Tout d’abord, le positionnement de son corps devrait être un model dans toutes les écoles de football, en France et dans le monde. Il s’oriente immédiatement dans le sens du jeu et fait toujours face au bloc adverse. De plus, il déplace son corps par rapport au ballon pour toujours être en équilibre lorsqu’il veut faire la passe qu’il a choisie. En se déplaçant de la sorte, il minimise ses touches de balle, maximise la précision de son toucher de balle et accélère ses transmissions.

En exemple, sa passe décisive sur le but de Menez face à Lyon l’an dernier pour gagner le titre. Sur une transmission du Zlat’, il voit tout de suite l’appel de Menez sur la gauche. Au lieu de s’amener le ballon avec le pied droit comme l’aurait fait beaucoup de joueurs, il décale complètement son corps au dessus du ballon pour pouvoir offrir un caviar dans le bon angle et dans le bon tempo a Menez qui n’a « plus qu’à » finir.

Cette technique associée a son sang froid font que même sous pression, il se ne débarrasse jamais du ballon et optimise toujours la relance parisienne. Un atout essentiel dans un collectif que Laurent Blanc veut voir dominer la possession du ballon.

Nouveauté : Les coups de pieds arrêtés

Le nouveau staff semble avoir décide d’arrêter de donner tous les coups francs dans la moitie de terrain adverse pour que le Zlat se fasse plaisir a essayer de marquer des buts d’anthologie. Si Mandanda pense encore au SKUD qu’il a pris au Vélodrome l’an dernier , c’est une stratégie plus efficace d’aller chercher la tête de ses coéquipiers, surtout vu les gabarits et les détentes de nombreux de ses partenaires offensifs et défensifs. Avec son toucher, ce n’est pas une surprise qu’il délivre beaucoup de très bons ballons dans la boite, sur coup franc ou sur corner et qui nous rend redoutable sur ces phases de jeu cette année.

Motta Cavani, attention la tête 

Un match référence contre Benfica

Pour revenir à sa prestation contre Benfica, on peut tout simplement qualifier ce match d’une référence européenne cette saison. Les statistiques sont tout simplement hallucinantes, avec 141 passes réussies et une couverture de distribution presque totale, il a éclaboussé le match de sa classe.

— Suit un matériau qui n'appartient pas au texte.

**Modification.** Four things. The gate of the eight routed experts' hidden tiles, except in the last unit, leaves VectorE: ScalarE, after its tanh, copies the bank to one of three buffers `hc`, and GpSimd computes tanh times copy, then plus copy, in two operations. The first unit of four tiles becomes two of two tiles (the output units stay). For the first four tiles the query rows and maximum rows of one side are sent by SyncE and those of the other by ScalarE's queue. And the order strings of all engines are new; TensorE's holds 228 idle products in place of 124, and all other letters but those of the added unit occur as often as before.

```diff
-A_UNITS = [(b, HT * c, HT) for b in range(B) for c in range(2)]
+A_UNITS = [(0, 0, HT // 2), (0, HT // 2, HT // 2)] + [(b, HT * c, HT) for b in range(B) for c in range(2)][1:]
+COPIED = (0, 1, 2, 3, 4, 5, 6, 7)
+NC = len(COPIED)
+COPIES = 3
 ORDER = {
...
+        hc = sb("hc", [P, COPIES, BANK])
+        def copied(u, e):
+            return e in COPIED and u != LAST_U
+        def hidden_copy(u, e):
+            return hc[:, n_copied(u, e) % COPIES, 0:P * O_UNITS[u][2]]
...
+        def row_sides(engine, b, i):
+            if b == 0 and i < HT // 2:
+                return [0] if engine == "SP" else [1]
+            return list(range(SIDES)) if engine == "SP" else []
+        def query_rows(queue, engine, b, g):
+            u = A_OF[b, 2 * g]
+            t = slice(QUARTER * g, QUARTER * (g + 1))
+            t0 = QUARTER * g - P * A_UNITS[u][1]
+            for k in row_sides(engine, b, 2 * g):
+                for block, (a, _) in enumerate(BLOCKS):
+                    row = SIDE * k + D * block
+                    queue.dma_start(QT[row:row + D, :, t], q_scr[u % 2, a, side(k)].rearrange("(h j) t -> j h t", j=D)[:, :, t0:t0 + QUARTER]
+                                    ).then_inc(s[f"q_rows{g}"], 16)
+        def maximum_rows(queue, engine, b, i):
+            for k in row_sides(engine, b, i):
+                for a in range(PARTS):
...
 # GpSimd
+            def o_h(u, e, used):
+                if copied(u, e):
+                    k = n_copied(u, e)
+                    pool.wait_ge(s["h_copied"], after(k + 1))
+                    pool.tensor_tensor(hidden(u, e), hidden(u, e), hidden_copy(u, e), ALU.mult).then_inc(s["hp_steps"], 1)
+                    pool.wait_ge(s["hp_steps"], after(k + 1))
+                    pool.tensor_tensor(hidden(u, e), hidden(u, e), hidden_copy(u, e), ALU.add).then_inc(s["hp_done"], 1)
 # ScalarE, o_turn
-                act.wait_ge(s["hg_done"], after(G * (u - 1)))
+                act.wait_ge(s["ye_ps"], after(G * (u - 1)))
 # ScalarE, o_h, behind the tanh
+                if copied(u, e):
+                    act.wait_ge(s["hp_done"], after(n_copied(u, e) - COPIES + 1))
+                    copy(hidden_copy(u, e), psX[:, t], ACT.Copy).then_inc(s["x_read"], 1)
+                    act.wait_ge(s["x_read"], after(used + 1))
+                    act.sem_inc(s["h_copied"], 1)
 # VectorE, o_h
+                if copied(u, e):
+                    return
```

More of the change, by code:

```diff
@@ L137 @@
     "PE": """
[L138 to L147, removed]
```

Le talent d’un ange, l’âme d’un démon.

Le dernier point qu’on ne doit pas oublier de mentionner concernant Thiago, c’est que si c’est un joueur offensivement « raffiné » (comme pourrait le dire Mino Raiola), c’est une sacré teigne de part sa personnalité. Maître de la faute tactique, on sent qu’il a clairement pris du football italien l’envie de prendre l’ascendant psychologique sur ses adversaires. Et puis, il a pris suffisamment de rouges dans sa carrière pour que ses adversaires comprennent qu’il est prêt à essuyer ses crampons sur une cheville si on manque de respect à sa personne ou à celle de ses coéquipiers. C’est un peu comme si les voyous de la cour de récré amenait des sandwichs saumons caviar pour le goûter.

A ce stade de sa carrière, Thiago Motta est un joueur accompli et n’a plus beaucoup de points de progression. C’est un professionnel exemplaire et un joueur extrêmement complet qui ressemble au final énormément à Paul Scholes dans sa capacité a comprendre le jeu, en dicter le rythme et orienter son équipe par sa science de la passe. On a vu qu’il possédait une frappe de balle très puissante comme l’ancien international anglais, reste a espérer le voir planter quelques pions de loin avec nous.